Read more to learn how to deploy Kafka cluster on Ubuntu 18.04 using Virtual Box.
Source: https://kafka.apache.org, https://design.ubuntu.com, and www.virtualbox.org
Our previous blogs detailed the steps to install Ubuntu 18.04 LTS Server on VirtualBox and a tutorial that helped set up Ubuntu servers using Virtualbox 6 on a Windows 10 operating system.
What is Kafka?
Kafka is a distributed messaging system that provides fast, highly scalable, and redundant messaging through a public subscribe distributed messaging system. Kafka was developed by LinkedIn and open-sourced in 2011. Kafka is written in Scala.
Kafka is a “public subscribe distributed messaging system” rather than a “queue system” since the message is received from the producer and broadcasted to a group of consumers rather than a single consumer.
A remarkable feature of Kafka is that it is highly available, immune from node failures, and has automatic recovery.
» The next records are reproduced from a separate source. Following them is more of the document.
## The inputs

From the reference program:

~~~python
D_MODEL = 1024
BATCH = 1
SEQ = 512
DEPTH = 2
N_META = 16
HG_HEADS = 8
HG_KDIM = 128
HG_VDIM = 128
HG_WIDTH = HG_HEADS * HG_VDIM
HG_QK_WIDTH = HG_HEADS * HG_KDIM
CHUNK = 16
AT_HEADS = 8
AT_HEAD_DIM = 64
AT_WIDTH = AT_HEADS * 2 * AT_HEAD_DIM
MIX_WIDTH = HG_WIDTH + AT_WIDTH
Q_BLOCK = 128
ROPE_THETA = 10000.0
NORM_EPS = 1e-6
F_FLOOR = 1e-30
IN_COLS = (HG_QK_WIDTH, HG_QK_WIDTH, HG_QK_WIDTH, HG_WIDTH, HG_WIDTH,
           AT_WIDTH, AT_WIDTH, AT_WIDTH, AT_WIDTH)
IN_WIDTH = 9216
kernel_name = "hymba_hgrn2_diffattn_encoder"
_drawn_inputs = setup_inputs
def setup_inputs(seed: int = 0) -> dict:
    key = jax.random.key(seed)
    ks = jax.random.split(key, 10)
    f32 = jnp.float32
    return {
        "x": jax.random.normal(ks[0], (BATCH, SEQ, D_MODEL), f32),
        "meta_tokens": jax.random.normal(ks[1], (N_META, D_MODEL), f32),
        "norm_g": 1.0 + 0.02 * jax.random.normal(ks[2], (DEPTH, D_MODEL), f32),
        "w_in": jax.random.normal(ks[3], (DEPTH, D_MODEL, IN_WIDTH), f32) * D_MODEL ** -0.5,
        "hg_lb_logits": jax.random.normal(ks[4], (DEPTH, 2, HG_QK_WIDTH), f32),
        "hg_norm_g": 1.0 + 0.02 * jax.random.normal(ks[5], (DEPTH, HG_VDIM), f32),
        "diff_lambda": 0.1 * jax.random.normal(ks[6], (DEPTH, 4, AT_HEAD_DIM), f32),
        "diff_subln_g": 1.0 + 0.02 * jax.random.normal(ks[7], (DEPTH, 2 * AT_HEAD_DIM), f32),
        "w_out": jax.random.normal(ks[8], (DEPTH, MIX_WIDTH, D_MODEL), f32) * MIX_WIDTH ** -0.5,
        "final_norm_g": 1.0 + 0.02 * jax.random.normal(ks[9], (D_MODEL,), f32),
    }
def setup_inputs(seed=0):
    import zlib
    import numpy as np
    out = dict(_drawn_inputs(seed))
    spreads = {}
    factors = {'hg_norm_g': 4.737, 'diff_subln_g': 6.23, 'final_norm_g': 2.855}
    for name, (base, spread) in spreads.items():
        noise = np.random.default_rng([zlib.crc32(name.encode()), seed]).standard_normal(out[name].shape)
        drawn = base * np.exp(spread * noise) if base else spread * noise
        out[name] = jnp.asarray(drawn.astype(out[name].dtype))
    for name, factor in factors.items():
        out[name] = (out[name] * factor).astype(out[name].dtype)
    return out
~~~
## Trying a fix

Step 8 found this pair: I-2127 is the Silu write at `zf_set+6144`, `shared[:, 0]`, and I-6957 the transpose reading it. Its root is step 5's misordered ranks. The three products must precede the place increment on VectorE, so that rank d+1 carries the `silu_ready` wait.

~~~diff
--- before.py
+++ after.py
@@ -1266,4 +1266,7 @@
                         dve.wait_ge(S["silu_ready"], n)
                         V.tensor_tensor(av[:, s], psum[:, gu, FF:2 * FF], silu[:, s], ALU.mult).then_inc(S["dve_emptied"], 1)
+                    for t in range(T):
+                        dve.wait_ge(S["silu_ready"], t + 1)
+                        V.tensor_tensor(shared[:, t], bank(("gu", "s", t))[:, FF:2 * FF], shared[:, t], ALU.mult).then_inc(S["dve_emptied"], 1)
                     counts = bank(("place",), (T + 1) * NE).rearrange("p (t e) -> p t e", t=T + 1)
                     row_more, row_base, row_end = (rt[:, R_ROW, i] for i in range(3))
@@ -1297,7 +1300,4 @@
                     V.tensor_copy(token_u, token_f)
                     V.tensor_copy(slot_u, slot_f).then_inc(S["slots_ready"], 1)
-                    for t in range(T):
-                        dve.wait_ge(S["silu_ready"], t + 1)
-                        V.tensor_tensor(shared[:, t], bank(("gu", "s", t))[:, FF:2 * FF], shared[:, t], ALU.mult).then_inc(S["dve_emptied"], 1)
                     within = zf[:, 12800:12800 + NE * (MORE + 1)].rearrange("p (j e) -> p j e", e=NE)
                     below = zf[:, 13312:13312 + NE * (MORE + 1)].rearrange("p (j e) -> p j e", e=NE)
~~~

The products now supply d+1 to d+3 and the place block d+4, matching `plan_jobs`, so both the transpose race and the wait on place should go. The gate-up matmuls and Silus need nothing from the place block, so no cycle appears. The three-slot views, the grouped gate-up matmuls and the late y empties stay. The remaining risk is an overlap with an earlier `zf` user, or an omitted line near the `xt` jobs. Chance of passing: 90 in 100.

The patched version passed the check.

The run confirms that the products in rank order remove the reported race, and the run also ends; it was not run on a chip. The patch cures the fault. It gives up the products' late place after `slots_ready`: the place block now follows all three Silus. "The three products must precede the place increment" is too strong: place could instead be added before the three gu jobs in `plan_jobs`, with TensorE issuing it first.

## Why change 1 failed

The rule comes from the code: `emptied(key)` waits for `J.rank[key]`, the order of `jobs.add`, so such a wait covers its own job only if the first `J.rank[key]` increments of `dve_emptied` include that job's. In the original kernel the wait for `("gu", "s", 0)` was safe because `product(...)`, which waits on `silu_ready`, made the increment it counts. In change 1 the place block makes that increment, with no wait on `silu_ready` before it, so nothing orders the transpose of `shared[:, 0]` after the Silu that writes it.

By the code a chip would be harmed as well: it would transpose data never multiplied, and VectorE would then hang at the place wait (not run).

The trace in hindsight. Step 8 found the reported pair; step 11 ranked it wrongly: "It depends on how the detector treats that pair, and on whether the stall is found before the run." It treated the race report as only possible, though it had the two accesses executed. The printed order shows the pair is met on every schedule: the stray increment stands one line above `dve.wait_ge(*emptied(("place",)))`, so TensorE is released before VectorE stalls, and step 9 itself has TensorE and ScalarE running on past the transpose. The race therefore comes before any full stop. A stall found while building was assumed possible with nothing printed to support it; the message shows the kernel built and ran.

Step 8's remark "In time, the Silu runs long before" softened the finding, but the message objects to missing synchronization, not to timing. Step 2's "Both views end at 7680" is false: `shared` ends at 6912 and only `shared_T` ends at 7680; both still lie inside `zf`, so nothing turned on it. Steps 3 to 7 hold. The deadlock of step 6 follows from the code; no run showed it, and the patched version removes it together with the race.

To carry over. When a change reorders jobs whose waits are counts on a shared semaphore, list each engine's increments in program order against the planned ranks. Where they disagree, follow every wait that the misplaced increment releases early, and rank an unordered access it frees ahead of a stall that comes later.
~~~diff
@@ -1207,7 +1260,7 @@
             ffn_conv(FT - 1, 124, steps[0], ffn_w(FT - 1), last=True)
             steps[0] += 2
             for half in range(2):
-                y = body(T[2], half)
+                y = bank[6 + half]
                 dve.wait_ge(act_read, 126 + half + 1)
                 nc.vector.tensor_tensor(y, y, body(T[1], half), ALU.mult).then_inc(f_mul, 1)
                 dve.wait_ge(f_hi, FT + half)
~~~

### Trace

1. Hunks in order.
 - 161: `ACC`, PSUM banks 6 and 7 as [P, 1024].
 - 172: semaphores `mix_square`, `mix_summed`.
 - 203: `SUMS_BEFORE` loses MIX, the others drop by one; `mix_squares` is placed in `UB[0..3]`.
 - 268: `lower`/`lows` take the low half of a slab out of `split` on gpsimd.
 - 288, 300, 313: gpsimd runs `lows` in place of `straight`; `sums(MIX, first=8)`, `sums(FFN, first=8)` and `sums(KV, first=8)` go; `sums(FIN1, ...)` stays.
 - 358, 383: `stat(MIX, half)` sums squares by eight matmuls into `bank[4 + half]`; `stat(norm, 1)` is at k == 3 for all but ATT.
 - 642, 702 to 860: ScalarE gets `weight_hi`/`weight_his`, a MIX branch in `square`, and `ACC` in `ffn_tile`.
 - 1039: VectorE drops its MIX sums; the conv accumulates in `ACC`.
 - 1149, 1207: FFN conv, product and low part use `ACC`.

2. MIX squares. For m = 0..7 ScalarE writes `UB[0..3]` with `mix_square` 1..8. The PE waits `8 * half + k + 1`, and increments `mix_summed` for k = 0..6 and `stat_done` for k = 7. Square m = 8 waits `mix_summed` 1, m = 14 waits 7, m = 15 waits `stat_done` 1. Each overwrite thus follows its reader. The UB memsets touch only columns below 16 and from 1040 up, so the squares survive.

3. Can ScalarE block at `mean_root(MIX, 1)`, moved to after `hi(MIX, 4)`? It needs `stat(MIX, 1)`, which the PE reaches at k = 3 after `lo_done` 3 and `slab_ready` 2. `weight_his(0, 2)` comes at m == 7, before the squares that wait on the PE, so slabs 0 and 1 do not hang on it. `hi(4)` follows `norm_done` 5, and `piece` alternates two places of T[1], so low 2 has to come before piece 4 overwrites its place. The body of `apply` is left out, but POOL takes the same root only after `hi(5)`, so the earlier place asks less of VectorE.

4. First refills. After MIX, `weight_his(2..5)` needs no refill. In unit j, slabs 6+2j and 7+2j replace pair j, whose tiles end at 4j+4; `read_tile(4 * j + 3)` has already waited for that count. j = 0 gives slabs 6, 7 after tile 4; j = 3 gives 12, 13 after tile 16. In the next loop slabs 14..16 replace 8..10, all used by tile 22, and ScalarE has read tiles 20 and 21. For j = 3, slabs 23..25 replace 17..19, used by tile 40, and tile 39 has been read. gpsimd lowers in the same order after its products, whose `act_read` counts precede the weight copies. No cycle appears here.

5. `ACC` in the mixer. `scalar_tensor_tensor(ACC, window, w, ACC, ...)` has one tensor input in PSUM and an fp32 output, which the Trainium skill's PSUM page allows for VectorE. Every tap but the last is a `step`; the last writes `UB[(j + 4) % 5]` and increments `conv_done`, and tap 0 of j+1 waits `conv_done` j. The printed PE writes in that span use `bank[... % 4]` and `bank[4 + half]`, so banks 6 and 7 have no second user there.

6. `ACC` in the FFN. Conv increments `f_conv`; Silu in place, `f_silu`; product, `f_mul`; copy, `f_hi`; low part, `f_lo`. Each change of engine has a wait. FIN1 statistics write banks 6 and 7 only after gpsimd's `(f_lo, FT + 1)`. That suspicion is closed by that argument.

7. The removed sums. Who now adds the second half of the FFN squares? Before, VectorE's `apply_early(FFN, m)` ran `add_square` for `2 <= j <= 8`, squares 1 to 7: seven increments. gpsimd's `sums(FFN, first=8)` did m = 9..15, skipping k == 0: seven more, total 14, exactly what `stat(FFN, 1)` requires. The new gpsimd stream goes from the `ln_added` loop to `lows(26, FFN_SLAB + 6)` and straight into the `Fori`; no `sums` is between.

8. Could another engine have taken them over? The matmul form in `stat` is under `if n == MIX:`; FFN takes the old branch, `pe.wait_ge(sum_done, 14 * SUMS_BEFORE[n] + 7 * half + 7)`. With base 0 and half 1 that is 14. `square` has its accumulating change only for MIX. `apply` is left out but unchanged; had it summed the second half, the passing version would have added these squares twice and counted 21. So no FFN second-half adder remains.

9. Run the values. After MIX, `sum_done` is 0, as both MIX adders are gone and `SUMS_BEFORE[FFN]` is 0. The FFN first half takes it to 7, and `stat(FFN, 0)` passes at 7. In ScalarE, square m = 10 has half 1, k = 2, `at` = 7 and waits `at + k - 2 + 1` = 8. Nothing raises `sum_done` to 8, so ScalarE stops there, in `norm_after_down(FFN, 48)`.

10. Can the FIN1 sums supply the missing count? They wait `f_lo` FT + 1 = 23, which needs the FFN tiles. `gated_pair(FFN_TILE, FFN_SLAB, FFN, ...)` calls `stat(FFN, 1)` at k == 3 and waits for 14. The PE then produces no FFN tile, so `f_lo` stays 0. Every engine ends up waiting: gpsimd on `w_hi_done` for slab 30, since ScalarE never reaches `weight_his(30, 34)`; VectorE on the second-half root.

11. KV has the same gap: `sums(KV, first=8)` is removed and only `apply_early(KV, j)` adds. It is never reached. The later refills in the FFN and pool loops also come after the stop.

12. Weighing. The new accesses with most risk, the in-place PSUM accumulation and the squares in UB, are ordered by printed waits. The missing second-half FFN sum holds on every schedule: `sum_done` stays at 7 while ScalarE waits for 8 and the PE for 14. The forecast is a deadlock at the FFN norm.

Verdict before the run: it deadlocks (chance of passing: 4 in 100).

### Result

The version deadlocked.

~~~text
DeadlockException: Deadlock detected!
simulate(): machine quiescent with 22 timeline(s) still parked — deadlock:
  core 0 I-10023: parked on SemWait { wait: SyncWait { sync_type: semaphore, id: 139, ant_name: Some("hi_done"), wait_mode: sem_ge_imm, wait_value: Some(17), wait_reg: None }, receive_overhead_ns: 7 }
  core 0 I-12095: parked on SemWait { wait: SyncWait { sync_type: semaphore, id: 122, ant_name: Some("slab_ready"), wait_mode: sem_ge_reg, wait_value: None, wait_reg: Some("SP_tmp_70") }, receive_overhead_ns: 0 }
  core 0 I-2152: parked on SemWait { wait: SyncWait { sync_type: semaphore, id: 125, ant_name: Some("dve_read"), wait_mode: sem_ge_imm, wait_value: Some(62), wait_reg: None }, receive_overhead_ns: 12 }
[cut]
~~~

All the above makes Apache Kafka an ideal tool for communication and integration between different parts of a large-scale data system in real-world data systems.
Kafka was meant to operate in a cluster, and we should be creating a cluster if you’re using Kafka.
The architecture of Kafka:
Kafka Architecture Diagram
Topic:
Messages are published to a ‘Topic,’ and a partition is associated with each ‘Topic’. Kafka stores and organizes messages across its system, and essentially, a collection of messages are called Topics.
Brokers:
Broker in Kafka holds the messages that have been written by the producer before being consumed by the ‘consumer’.
Kafka cluster contains multiple brokers. A broker has a partition, and as already communicated, each partition is associated with a topic. The brokers receive the messages, and they are stored in the “brokers” for ’n’ number of days (which can be configured). After the ’n’ of days has expired, the messages are discarded. It is important to state here again that Kafka does not check whether each consumer or consumer group has read the messages.
Producer:
Different producers like Apps, DBMS, NoSQL write data to the Kafka cluster and publish messages to a Kafka topic.
Consumer:
A consumer or consumer group is/are subscribed to different topics, and in turn, they read from the partition for the topics to which they are subscribed. After the “producers” produced the message and sent it to the Kafka brokers, the consumers then read it. If a broker goes down, other brokers support the system and make sure everything runs smoothly.
ZooKeeper:
The Zookeeper’s primary responsibility is to coordinate with the different components of the Kafka cluster. The producer has the job to give the message to the broker leader/active controller, which in turn writes the message onto itself and replicates it to other brokers.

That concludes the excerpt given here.